Applying Dynamic Priority Scheduling Scheme to Static Systems of Pinwheel Task Model in Power-Aware Scheduling

1Green Energy Institute, Sangmyung University, Seoul 110-743, Republic of Korea
2Deptartment of Computer Science & Engineering, Chungnam Nat’l University, Daejeon 305-764, Republic of Korea

Received 20 February 2014; Accepted 14 June 2014; Published 8 July 2014

Academic Editor: Jong-Hyuk Park

Copyright © 2014 Ye-In Seol and Young-Kuk Kim. This is an open access article distributed under the Creative Commons Attribution License, which permits unrestricted use, distribution, and reproduction in any medium, provided the original work is properly cited.

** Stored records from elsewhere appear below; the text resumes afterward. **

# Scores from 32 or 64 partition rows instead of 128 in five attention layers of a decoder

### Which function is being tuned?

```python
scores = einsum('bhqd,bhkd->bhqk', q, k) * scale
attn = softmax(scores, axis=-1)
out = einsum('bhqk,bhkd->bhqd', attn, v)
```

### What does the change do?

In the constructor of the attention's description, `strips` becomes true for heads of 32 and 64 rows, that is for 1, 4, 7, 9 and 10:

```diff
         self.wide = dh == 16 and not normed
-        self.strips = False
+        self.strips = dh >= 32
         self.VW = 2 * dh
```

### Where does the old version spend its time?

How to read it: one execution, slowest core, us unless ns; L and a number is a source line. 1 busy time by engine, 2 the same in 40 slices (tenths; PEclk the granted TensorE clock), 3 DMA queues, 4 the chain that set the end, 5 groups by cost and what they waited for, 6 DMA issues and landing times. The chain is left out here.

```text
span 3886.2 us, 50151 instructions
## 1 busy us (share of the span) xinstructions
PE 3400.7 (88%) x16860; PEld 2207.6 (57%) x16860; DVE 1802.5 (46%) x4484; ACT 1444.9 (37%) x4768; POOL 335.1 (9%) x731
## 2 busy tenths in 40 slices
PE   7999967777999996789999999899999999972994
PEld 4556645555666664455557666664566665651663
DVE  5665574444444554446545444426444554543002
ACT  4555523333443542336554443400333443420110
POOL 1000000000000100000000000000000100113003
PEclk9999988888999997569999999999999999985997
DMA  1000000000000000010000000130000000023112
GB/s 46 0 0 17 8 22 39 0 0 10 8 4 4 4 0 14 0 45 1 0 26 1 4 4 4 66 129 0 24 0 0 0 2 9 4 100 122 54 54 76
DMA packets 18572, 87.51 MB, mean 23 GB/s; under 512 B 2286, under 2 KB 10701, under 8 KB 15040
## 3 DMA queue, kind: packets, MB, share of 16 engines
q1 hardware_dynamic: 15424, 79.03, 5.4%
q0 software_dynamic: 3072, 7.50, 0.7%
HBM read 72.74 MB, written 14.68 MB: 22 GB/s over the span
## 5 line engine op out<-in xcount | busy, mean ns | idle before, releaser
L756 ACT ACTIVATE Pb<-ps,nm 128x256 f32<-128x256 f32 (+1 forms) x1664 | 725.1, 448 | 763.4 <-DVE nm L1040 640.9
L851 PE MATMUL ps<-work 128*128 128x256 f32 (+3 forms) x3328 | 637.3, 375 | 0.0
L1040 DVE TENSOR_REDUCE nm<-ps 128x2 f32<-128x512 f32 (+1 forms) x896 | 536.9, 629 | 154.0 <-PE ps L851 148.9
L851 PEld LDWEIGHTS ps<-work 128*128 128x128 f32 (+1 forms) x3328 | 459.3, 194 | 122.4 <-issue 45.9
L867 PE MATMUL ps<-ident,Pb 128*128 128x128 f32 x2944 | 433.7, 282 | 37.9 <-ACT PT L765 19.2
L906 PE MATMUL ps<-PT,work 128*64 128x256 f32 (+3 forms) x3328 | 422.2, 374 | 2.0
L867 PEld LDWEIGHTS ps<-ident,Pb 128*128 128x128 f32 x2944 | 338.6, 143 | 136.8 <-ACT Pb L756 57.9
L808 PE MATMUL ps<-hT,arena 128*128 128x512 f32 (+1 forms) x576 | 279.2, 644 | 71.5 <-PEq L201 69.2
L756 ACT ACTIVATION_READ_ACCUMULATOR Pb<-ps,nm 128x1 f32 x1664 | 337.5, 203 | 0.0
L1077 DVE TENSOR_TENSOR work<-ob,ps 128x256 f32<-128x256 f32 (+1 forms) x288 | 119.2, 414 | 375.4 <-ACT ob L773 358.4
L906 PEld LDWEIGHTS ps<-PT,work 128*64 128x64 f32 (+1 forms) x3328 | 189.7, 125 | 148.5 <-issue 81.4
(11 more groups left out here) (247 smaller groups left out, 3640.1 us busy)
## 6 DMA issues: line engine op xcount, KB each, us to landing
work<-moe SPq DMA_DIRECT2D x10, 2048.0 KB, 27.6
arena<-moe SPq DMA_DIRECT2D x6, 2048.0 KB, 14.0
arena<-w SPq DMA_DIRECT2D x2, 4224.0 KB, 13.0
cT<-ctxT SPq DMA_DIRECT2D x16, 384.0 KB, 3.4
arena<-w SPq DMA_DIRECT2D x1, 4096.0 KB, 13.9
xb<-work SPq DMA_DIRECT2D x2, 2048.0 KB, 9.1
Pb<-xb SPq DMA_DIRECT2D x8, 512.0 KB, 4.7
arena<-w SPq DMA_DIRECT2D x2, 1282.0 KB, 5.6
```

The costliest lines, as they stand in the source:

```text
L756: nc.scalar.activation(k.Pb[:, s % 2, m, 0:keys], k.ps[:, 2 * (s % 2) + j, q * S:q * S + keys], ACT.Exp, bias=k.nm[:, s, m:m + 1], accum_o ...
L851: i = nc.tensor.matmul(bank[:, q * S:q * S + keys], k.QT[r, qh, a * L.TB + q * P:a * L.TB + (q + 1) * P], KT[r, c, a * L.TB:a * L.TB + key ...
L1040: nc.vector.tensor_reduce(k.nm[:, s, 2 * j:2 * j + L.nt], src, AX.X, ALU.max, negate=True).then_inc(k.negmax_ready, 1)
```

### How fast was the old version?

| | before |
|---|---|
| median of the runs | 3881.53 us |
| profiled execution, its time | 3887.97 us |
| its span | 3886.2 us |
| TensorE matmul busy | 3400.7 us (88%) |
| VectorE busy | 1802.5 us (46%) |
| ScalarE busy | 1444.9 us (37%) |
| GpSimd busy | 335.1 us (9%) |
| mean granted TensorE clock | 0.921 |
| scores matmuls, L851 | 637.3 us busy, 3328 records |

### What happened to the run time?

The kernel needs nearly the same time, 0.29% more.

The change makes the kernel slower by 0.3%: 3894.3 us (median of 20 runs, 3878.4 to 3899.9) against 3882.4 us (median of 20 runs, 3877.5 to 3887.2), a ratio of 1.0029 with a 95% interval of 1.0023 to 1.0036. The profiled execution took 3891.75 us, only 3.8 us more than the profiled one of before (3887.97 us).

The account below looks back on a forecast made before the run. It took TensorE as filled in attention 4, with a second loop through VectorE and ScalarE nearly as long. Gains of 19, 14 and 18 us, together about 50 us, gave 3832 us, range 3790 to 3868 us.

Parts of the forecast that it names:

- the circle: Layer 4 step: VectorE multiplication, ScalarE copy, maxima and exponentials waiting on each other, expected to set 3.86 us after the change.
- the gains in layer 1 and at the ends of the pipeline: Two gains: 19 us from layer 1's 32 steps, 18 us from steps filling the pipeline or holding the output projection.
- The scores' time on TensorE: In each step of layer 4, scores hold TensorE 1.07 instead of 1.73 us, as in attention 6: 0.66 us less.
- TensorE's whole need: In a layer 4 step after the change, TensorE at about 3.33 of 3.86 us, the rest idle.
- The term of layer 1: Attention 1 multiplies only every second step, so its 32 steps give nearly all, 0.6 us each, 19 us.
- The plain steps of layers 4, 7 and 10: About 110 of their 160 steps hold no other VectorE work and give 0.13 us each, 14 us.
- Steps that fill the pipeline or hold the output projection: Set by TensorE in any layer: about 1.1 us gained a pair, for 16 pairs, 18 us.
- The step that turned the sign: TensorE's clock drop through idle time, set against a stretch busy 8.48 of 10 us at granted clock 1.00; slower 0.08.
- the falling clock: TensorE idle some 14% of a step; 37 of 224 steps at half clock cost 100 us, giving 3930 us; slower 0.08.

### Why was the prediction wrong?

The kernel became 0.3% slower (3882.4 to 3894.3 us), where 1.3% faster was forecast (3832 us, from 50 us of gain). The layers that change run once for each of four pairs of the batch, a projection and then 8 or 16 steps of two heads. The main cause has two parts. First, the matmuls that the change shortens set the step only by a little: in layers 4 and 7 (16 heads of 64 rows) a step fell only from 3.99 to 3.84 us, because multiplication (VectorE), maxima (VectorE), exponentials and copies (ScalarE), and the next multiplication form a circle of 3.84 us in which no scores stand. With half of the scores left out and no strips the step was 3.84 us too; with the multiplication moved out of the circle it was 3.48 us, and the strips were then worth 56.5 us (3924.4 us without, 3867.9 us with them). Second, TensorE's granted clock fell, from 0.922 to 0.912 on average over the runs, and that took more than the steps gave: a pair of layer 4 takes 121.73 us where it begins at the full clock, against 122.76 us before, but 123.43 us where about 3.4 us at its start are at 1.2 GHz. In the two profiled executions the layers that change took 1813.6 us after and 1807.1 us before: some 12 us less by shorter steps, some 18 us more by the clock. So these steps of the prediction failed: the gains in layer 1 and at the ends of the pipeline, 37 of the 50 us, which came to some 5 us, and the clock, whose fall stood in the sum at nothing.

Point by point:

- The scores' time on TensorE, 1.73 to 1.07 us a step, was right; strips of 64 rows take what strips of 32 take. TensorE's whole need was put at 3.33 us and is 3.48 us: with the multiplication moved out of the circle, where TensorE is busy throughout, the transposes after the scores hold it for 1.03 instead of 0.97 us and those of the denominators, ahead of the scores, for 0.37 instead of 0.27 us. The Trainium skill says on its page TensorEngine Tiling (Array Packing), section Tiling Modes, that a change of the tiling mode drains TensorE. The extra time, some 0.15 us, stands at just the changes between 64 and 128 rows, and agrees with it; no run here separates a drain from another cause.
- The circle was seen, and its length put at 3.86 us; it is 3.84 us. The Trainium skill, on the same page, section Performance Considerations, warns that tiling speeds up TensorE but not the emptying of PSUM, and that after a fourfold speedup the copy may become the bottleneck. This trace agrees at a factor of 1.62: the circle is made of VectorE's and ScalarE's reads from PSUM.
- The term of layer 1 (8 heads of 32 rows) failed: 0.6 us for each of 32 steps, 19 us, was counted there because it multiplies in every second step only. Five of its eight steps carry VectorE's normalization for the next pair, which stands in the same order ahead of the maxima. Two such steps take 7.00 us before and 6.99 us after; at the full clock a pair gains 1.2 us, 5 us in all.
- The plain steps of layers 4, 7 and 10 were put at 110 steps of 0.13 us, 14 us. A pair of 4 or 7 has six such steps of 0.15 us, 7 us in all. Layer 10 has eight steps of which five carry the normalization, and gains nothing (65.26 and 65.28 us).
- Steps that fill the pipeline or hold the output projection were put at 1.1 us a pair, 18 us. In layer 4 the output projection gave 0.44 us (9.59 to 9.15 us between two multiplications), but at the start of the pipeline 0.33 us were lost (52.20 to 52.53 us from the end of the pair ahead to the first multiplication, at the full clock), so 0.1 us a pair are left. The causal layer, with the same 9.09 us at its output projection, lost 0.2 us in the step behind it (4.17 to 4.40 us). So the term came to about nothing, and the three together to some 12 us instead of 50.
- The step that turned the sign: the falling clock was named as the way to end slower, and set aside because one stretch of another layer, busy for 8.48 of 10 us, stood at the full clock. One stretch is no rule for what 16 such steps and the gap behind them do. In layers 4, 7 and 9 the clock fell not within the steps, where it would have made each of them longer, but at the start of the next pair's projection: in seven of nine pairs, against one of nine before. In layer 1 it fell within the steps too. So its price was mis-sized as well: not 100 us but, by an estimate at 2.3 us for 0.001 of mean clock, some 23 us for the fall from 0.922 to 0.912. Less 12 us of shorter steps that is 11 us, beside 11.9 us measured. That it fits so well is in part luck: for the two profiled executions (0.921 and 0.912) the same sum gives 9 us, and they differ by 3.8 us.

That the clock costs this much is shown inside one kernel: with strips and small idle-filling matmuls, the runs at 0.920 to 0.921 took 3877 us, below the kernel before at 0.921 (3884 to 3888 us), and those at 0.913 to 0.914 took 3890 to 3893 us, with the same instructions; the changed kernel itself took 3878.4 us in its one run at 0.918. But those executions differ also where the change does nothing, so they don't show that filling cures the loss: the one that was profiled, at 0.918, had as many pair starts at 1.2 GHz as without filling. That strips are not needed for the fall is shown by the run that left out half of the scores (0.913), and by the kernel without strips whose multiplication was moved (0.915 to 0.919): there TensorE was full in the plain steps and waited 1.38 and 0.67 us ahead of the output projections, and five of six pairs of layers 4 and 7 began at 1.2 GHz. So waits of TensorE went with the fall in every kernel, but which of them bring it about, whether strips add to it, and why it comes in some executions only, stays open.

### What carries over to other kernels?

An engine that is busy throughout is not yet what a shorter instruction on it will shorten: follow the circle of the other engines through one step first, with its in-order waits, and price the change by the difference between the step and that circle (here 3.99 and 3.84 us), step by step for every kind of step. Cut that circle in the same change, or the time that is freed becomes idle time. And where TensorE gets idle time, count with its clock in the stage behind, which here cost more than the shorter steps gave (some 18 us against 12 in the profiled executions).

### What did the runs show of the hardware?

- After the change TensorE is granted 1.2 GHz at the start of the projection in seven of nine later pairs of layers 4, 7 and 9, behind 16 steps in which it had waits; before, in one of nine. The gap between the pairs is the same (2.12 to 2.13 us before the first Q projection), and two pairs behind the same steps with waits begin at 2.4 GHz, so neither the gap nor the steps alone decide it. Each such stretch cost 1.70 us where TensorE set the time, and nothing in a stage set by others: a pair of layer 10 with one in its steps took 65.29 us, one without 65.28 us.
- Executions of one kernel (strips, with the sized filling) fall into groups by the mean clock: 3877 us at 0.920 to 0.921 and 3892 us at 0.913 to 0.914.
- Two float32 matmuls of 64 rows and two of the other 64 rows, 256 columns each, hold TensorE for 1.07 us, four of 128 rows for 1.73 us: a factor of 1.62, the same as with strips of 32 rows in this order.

Power-aware scheduling reduces CPU energy consumption in hard real-time systems through dynamic voltage scaling (DVS). In this paper, we deal with pinwheel task model which is known as static and predictable task model and could be applied to various embedded or ubiquitous systems. In pinwheel task model, each task’s priority is static and its execution sequence could be predetermined. There have been many static approaches to power-aware scheduling in pinwheel task model. But, in this paper, we will show that the dynamic priority scheduling results in power-aware scheduling could be applied to pinwheel task model. This method is more effective than adopting the previous static priority scheduling methods in saving energy consumption and, for the system being still static, it is more tractable and applicable to small sized embedded or ubiquitous computing. Also, we introduce a novel power-aware scheduling algorithm which exploits all slacks under preemptive earliest-deadline first scheduling which is optimal in uniprocessor system. The dynamic priority method presented in this paper could be applied directly to static systems of pinwheel task model. The simulation results show that the proposed algorithm with the algorithmic complexity of O(n) reduces the energy consumption by 10–80% over the existing algorithms.